Stored entries:
'''

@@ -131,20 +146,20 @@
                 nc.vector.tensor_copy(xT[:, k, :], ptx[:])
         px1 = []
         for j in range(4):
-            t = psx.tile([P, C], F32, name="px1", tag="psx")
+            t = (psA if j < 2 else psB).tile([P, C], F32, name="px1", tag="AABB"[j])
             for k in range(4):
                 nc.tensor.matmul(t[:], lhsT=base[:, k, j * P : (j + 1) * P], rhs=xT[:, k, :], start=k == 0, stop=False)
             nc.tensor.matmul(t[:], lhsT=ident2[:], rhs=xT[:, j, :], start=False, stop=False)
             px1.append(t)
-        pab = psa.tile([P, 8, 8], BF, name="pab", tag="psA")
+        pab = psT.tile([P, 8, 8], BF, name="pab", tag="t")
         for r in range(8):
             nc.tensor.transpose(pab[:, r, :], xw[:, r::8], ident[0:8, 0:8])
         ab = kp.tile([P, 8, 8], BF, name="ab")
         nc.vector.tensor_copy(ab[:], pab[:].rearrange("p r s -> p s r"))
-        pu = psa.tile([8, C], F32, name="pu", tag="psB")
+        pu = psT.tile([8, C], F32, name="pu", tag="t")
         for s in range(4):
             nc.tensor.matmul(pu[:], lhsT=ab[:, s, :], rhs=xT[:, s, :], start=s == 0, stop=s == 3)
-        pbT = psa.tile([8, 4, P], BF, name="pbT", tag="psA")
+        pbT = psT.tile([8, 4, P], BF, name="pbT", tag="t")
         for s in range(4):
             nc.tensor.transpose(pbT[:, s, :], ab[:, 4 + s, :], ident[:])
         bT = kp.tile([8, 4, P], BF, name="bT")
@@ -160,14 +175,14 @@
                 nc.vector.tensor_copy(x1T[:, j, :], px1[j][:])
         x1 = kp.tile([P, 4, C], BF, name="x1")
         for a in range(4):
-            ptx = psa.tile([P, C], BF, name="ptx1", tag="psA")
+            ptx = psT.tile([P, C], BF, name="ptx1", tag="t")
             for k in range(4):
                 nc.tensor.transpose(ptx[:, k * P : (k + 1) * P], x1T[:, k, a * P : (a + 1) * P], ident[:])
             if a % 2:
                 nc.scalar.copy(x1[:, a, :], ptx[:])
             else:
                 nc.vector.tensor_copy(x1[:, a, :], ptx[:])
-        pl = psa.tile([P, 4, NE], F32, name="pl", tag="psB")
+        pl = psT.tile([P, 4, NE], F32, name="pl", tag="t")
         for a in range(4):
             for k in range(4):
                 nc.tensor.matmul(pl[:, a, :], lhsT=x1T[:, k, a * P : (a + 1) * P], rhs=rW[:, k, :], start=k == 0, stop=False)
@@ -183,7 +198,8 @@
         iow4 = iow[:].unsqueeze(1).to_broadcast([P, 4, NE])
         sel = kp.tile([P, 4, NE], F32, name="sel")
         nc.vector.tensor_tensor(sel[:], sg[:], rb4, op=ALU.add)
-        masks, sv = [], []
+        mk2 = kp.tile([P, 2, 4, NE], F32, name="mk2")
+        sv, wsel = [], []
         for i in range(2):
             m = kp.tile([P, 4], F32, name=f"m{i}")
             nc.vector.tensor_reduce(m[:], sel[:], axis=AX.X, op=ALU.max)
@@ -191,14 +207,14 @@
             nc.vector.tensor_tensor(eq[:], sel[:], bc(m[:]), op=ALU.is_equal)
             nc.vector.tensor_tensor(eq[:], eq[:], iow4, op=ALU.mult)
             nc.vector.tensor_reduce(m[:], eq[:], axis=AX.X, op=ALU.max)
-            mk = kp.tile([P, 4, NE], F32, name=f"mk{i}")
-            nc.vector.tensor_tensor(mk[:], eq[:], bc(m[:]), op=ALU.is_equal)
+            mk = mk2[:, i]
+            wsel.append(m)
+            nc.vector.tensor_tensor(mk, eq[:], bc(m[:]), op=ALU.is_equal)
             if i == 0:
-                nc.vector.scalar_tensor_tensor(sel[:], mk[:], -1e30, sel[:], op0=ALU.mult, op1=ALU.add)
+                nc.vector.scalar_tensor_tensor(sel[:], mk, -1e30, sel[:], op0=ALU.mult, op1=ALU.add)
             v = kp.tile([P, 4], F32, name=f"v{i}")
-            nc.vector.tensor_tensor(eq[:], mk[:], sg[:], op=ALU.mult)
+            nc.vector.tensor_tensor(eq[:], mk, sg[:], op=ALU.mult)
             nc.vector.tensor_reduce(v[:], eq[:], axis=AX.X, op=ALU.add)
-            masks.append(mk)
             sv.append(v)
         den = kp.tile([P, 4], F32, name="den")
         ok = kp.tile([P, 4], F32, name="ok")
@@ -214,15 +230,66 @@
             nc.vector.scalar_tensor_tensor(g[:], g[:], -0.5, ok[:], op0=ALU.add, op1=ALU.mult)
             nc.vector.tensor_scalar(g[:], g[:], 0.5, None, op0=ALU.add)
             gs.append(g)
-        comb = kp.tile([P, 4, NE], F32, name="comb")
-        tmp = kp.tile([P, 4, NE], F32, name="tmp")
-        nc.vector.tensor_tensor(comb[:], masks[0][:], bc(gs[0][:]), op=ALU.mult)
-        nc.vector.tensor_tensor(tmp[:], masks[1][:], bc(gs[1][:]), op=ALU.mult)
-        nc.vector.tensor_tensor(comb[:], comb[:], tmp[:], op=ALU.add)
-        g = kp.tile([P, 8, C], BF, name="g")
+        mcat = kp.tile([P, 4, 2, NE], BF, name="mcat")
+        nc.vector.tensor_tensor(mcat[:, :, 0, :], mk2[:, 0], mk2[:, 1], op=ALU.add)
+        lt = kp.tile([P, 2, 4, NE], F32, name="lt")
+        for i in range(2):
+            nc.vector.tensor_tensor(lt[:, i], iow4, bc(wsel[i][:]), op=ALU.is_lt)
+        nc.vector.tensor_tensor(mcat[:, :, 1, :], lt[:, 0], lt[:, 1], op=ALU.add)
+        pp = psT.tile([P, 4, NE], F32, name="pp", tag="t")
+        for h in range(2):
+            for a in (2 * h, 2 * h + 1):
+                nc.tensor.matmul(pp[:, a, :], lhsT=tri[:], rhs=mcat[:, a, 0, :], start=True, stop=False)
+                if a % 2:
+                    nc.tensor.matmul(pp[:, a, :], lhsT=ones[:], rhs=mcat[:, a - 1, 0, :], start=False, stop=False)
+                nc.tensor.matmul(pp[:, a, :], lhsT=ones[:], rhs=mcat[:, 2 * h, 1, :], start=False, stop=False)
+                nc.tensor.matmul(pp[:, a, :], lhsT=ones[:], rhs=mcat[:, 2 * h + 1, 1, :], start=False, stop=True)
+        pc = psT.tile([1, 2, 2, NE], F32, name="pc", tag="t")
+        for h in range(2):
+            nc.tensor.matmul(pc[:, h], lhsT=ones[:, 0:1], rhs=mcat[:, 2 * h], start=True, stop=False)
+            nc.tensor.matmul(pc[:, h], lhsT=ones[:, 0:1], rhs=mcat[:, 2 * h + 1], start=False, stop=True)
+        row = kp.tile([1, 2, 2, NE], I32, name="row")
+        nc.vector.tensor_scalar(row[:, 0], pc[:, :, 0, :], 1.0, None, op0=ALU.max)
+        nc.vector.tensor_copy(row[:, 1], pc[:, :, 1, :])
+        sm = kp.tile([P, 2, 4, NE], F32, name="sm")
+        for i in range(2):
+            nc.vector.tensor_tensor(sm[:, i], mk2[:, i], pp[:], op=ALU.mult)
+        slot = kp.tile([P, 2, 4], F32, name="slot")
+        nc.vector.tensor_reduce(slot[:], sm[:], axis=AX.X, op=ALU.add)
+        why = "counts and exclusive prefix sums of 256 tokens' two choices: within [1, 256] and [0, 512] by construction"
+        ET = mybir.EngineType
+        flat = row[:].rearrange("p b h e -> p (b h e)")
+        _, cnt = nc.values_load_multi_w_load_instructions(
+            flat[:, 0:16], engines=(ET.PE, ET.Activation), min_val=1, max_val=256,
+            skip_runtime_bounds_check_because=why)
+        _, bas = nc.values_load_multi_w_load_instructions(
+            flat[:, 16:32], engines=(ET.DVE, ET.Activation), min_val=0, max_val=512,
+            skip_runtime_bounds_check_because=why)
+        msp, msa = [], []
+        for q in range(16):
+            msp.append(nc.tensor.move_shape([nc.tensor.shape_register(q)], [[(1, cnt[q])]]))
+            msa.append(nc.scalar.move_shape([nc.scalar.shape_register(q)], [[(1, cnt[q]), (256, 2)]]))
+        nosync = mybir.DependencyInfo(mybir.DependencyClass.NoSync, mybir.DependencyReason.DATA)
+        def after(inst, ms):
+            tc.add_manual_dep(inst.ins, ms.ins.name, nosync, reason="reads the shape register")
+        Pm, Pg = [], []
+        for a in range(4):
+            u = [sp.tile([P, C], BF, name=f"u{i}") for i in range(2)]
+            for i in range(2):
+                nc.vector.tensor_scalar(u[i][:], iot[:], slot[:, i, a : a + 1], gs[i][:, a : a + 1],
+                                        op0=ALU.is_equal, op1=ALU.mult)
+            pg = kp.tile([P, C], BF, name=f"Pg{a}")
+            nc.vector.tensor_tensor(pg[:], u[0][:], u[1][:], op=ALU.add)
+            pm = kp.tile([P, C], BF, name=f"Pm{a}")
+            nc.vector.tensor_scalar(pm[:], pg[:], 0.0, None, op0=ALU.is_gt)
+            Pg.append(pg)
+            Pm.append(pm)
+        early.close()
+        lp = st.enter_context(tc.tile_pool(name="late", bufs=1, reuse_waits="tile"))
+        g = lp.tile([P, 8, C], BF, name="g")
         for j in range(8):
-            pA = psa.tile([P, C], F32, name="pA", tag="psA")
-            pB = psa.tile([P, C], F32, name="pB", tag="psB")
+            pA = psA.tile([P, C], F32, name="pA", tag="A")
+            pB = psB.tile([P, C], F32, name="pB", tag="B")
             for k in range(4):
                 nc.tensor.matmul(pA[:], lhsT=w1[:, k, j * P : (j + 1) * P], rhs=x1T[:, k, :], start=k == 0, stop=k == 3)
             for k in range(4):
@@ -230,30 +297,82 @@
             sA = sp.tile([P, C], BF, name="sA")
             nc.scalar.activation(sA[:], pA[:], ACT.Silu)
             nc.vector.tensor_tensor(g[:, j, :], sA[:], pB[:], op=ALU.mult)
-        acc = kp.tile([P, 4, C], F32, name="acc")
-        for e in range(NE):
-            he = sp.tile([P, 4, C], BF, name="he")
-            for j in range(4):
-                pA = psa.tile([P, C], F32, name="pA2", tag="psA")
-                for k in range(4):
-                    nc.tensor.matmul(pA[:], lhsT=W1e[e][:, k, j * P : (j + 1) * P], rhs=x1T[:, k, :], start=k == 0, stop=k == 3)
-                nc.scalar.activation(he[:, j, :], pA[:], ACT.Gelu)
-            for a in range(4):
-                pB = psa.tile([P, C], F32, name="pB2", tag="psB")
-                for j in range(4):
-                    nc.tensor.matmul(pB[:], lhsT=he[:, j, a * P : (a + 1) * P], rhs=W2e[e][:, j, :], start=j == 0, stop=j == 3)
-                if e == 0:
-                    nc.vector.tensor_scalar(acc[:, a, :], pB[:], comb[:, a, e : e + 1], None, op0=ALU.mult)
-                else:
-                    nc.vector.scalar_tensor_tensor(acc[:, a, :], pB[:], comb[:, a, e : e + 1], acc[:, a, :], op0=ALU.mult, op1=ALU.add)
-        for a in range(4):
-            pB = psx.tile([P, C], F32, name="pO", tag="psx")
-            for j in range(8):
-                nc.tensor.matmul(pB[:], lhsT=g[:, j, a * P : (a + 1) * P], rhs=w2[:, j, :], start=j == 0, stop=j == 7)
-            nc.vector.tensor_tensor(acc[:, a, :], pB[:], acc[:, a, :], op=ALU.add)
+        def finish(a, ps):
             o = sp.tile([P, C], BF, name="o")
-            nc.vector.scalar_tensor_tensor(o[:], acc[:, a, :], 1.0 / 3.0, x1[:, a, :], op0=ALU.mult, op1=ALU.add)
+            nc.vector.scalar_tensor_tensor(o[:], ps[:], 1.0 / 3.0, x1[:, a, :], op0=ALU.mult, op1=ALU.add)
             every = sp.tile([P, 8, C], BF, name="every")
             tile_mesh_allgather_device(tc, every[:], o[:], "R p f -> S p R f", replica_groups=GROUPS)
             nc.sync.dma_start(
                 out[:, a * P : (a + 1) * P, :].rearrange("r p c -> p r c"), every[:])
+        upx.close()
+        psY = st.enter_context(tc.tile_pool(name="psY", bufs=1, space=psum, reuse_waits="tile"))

'''

■ REQUIRED WORK: Scan the lines above, and whenever one holds the string "True", copy it.

■ TASK SOLUTION:
+                nc.tensor.matmul(pp[:, a, :], lhsT=tri[:], rhs=mcat[:, a, 0, :], start=True, stop=False)
+                nc.tensor.matmul(pp[:, a, :], lhsT=ones[:], rhs=mcat[:, 2 * h + 1, 1, :], start=False, stop=True)
+            nc.tensor.matmul(pc[:, h], lhsT=ones[:, 0:1], rhs=mcat[:, 2 * h], start=True, stop=False)
+            nc.tensor.matmul(pc[:, h], lhsT=ones[:, 0:1], rhs=mcat[:, 2 * h + 1], start=False, stop=True)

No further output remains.